The garage doors fly open all at once, and two teens start to run away. As Officer Kaiser walks up to them, he fires his gun.

The two young people who were at the scene say they were hurt in the shooting and went to nearby hospitals. The LMPD, on the other hand, said there are reasons to think this claim isn’t true.

“During the incident, neither the officers nor the person who was being held was hurt,” the agency said. “There was also nothing at the scene that would have shown that anyone had been hurt.”

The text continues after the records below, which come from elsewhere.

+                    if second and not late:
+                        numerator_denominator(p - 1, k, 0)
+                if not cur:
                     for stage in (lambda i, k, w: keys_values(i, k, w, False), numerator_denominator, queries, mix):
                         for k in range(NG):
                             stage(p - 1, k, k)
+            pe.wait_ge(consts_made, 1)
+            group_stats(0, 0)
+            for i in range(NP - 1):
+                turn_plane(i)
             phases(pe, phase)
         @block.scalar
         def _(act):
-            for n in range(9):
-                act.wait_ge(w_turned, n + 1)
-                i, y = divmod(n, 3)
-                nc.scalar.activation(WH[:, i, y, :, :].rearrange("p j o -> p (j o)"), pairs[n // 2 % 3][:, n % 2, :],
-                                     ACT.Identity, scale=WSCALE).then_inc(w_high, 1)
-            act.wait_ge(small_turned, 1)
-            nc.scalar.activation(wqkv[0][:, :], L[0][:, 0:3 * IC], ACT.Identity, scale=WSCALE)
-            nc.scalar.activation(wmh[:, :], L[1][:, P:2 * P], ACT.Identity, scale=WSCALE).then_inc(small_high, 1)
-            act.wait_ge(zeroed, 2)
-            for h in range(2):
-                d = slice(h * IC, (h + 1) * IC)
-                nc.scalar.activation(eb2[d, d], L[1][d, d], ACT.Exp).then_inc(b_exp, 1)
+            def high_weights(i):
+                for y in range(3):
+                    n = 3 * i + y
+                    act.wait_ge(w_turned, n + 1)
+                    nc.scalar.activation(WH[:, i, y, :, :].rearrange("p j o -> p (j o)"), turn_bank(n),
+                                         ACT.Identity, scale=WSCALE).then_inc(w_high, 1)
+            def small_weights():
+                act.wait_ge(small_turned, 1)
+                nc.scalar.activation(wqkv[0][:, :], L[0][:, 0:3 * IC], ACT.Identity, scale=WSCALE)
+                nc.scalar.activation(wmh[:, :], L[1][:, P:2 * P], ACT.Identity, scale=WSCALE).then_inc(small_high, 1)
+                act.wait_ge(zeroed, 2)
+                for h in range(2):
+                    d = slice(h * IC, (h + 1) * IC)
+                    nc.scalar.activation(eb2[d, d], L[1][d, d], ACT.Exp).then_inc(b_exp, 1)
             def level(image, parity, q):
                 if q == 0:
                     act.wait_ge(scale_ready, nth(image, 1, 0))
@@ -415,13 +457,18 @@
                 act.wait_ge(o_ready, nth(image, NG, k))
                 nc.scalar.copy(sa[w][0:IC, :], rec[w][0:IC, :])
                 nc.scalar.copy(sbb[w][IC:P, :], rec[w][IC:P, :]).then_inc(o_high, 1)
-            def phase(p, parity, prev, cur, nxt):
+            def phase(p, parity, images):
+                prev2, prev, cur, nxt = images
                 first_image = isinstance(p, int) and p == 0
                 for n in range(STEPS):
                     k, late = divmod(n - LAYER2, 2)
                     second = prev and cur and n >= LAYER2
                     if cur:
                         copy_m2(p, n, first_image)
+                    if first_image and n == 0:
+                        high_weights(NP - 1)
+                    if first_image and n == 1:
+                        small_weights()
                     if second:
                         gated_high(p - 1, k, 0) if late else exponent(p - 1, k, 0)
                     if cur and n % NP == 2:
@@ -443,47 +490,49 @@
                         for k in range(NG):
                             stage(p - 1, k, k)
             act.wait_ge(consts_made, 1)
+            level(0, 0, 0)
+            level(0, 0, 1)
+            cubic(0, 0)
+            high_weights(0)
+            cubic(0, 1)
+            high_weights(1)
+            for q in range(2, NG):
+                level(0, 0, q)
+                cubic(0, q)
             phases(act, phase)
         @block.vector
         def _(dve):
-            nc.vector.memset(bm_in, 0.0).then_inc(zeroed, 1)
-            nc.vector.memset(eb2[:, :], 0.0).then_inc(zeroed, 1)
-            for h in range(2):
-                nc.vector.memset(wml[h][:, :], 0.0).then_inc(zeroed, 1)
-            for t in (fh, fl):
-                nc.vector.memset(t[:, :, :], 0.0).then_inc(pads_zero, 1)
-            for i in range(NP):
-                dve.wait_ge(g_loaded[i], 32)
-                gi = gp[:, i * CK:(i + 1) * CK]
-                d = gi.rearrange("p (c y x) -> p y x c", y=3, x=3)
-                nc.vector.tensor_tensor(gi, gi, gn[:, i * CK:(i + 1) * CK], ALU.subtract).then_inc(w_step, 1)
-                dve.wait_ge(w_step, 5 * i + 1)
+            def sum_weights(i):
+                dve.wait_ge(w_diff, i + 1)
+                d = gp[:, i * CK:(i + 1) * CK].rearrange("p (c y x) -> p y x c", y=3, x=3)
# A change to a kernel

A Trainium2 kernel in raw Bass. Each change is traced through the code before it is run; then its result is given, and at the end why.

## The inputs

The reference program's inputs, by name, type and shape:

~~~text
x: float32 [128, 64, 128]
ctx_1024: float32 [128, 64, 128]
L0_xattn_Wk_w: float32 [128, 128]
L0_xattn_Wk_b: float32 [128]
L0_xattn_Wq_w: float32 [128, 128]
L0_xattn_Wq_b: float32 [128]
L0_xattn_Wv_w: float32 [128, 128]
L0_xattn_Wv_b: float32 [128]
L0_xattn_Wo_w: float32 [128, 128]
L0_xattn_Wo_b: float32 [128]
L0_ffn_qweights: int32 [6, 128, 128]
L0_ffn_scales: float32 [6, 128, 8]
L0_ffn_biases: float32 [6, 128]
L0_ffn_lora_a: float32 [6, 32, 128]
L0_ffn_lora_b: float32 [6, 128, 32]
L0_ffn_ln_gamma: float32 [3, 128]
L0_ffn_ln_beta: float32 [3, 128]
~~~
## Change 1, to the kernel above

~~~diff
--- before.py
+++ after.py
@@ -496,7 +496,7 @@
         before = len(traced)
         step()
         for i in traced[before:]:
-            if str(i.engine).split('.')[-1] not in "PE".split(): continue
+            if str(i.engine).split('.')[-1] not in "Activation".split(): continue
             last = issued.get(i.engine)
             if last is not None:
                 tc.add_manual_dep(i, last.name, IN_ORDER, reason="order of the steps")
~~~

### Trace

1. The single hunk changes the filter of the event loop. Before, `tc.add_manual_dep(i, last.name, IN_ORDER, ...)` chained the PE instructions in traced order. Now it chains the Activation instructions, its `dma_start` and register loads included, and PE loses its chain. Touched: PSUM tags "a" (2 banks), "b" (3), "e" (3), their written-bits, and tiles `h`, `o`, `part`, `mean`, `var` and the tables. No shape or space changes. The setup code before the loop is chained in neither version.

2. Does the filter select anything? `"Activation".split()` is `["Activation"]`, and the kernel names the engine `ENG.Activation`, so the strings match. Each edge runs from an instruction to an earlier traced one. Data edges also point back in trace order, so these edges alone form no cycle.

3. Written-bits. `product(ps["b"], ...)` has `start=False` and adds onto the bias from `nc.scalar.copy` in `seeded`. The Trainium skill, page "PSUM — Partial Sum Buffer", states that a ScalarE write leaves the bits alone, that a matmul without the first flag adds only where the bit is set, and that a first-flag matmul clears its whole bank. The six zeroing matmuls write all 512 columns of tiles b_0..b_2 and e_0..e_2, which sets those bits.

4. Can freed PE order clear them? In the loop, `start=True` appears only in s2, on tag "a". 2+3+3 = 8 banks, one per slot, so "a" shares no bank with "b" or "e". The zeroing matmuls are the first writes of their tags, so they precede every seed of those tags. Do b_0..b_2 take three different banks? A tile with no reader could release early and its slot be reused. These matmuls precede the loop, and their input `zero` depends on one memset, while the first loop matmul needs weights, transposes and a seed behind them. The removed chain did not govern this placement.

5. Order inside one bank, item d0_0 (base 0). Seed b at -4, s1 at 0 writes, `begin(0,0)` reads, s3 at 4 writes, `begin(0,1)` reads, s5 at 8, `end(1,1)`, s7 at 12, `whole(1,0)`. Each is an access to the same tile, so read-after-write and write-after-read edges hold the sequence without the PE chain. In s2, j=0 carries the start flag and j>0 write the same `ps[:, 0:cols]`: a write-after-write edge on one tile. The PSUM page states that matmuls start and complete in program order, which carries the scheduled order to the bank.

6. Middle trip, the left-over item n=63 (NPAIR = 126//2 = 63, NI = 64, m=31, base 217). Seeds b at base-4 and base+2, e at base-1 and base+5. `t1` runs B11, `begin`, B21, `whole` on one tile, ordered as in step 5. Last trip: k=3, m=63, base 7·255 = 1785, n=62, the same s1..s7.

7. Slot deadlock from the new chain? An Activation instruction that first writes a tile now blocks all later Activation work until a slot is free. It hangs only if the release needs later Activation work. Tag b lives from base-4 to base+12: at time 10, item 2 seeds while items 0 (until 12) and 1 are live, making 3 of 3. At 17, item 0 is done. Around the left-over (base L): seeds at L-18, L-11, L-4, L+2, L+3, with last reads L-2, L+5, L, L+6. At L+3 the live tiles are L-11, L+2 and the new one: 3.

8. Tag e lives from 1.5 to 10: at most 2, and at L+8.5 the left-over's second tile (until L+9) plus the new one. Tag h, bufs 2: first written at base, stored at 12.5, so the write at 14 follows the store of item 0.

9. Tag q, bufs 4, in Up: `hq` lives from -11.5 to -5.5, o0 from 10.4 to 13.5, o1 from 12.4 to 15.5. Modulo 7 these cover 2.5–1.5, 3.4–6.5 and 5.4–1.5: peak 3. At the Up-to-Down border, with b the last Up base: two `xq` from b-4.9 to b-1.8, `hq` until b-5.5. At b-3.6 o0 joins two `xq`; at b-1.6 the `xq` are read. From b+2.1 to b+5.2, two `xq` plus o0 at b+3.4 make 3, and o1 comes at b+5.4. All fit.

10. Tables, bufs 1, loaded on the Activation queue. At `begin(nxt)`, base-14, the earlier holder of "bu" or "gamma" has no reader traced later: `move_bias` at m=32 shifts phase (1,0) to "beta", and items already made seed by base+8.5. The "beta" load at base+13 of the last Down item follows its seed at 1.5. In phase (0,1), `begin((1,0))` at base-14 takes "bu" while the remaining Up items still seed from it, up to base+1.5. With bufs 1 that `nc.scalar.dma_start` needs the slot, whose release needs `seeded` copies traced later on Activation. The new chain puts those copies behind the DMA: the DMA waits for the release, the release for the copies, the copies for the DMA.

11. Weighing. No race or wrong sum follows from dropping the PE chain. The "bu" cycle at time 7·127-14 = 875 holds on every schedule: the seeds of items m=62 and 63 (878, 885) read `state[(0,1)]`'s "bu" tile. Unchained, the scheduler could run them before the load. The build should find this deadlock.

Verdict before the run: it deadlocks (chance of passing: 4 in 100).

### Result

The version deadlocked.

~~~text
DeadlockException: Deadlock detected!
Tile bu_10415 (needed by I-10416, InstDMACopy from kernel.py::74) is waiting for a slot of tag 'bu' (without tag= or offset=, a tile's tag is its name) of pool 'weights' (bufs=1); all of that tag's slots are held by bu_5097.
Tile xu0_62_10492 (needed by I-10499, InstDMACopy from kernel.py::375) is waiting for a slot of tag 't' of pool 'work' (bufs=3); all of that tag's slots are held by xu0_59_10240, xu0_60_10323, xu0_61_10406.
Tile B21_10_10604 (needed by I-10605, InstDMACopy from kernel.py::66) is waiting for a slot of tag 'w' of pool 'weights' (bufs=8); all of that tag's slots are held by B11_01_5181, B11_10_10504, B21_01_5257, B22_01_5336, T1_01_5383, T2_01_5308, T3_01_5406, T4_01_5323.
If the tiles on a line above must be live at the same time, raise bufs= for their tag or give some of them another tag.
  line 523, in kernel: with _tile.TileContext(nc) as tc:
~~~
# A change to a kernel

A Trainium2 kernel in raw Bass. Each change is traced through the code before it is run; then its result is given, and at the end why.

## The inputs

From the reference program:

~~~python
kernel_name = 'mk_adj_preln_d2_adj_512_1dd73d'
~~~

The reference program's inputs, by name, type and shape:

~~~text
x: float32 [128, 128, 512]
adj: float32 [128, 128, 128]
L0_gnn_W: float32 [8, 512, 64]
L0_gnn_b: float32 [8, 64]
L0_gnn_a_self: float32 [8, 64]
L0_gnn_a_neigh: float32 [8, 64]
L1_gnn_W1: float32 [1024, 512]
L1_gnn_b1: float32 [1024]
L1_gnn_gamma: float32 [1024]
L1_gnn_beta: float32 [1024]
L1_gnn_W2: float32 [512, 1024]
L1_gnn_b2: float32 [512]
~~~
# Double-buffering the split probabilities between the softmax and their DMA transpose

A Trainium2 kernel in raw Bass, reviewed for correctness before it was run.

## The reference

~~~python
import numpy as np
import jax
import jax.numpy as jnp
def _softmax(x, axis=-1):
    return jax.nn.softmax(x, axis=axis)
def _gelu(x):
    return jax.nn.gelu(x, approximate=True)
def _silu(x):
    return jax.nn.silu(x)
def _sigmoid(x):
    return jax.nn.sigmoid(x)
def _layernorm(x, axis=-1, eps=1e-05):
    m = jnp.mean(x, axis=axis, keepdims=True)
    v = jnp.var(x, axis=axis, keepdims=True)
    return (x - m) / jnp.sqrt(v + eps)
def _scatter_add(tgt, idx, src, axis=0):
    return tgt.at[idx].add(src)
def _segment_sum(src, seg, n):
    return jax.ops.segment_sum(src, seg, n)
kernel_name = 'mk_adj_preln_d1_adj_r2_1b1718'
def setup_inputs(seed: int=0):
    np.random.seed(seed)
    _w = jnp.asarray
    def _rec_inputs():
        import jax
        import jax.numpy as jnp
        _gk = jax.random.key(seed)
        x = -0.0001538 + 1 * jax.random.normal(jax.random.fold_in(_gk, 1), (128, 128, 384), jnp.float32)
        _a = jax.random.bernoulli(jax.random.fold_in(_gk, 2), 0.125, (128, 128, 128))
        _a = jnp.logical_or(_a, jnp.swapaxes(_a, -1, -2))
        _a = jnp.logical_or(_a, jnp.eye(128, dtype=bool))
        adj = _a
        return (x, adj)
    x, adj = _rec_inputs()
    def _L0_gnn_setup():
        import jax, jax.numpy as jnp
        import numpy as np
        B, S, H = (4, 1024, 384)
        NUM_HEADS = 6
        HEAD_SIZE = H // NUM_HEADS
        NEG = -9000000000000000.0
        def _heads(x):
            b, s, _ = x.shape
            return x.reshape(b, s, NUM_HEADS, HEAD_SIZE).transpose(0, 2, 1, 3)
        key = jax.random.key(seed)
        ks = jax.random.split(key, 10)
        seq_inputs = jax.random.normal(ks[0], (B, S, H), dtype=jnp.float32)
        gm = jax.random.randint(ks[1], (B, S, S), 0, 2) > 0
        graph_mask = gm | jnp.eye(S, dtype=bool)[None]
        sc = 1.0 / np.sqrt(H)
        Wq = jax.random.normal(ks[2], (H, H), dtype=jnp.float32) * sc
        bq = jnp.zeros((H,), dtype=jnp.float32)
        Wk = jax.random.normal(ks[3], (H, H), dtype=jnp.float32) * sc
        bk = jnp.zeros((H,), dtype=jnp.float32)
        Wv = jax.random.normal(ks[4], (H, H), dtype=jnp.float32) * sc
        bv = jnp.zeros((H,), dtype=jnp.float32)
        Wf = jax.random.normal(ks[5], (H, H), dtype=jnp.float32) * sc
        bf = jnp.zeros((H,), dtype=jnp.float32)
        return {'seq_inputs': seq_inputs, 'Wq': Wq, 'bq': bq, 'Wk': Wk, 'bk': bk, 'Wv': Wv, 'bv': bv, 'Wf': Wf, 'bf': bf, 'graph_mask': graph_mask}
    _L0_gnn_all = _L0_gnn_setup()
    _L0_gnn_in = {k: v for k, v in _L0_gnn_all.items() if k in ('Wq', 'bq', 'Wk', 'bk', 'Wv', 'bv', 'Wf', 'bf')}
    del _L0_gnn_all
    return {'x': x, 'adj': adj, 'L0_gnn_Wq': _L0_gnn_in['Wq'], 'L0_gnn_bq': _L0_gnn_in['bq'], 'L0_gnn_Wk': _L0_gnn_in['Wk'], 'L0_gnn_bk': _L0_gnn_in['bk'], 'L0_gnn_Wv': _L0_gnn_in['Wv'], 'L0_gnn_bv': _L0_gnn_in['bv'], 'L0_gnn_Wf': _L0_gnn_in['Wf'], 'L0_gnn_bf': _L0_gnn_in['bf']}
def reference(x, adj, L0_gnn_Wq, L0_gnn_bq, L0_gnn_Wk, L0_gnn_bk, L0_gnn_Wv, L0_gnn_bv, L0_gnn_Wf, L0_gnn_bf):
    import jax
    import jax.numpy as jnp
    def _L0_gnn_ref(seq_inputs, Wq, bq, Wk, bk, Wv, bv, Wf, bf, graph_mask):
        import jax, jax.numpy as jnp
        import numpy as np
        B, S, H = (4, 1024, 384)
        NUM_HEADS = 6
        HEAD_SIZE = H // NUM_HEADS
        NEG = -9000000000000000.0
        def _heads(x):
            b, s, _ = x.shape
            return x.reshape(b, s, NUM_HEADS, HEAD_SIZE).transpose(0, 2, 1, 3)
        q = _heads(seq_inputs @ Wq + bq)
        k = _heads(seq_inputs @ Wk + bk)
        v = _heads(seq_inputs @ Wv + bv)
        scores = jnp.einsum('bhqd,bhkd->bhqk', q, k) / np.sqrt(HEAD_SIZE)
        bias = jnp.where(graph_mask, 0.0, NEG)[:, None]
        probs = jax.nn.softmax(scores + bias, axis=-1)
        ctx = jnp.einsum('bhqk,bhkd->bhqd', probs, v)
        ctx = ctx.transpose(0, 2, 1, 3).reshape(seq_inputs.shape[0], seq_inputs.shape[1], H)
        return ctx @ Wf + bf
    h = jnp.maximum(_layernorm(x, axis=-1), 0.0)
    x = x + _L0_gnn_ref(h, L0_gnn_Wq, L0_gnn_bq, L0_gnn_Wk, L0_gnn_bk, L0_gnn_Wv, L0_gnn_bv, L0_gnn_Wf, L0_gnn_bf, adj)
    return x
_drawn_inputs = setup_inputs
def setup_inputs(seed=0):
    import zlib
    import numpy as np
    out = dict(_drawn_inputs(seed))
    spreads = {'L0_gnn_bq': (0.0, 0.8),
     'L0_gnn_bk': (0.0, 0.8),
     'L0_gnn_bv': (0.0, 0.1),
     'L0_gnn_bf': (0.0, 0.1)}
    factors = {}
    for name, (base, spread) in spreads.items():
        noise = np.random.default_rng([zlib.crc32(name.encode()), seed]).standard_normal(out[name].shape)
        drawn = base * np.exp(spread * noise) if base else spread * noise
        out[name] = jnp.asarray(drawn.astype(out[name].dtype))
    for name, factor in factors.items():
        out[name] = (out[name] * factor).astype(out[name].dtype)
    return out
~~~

Mr. Kaiser was hired in 2016, and he is now on administrative leave while the LMPD looks into what happened.


Lawyers for the teens who were hurt say that the officer has a long history of using too much force.

Sam Aguiar, an attorney, told the Louisville Courier-Journal that this officer has acted in ways that should have been a warning sign. “The department needs to explain right away why his previous mistakes didn’t lead to training and corrective action.”

In 2018, Mr. Kaiser was found not guilty of shooting and killing a man who, according to the LMPD, had thrown a knife at the officer.


He was also reprimanded more than once and suspended for a short time for breaking department rules about de-escalation and using “inappropriate force” on a child.

After the killing of Breonna Taylor in a no-knock police raid in 2020, which caused a lot of anger, the Department of Justice said in 2021 that it would look into the Louisville police department.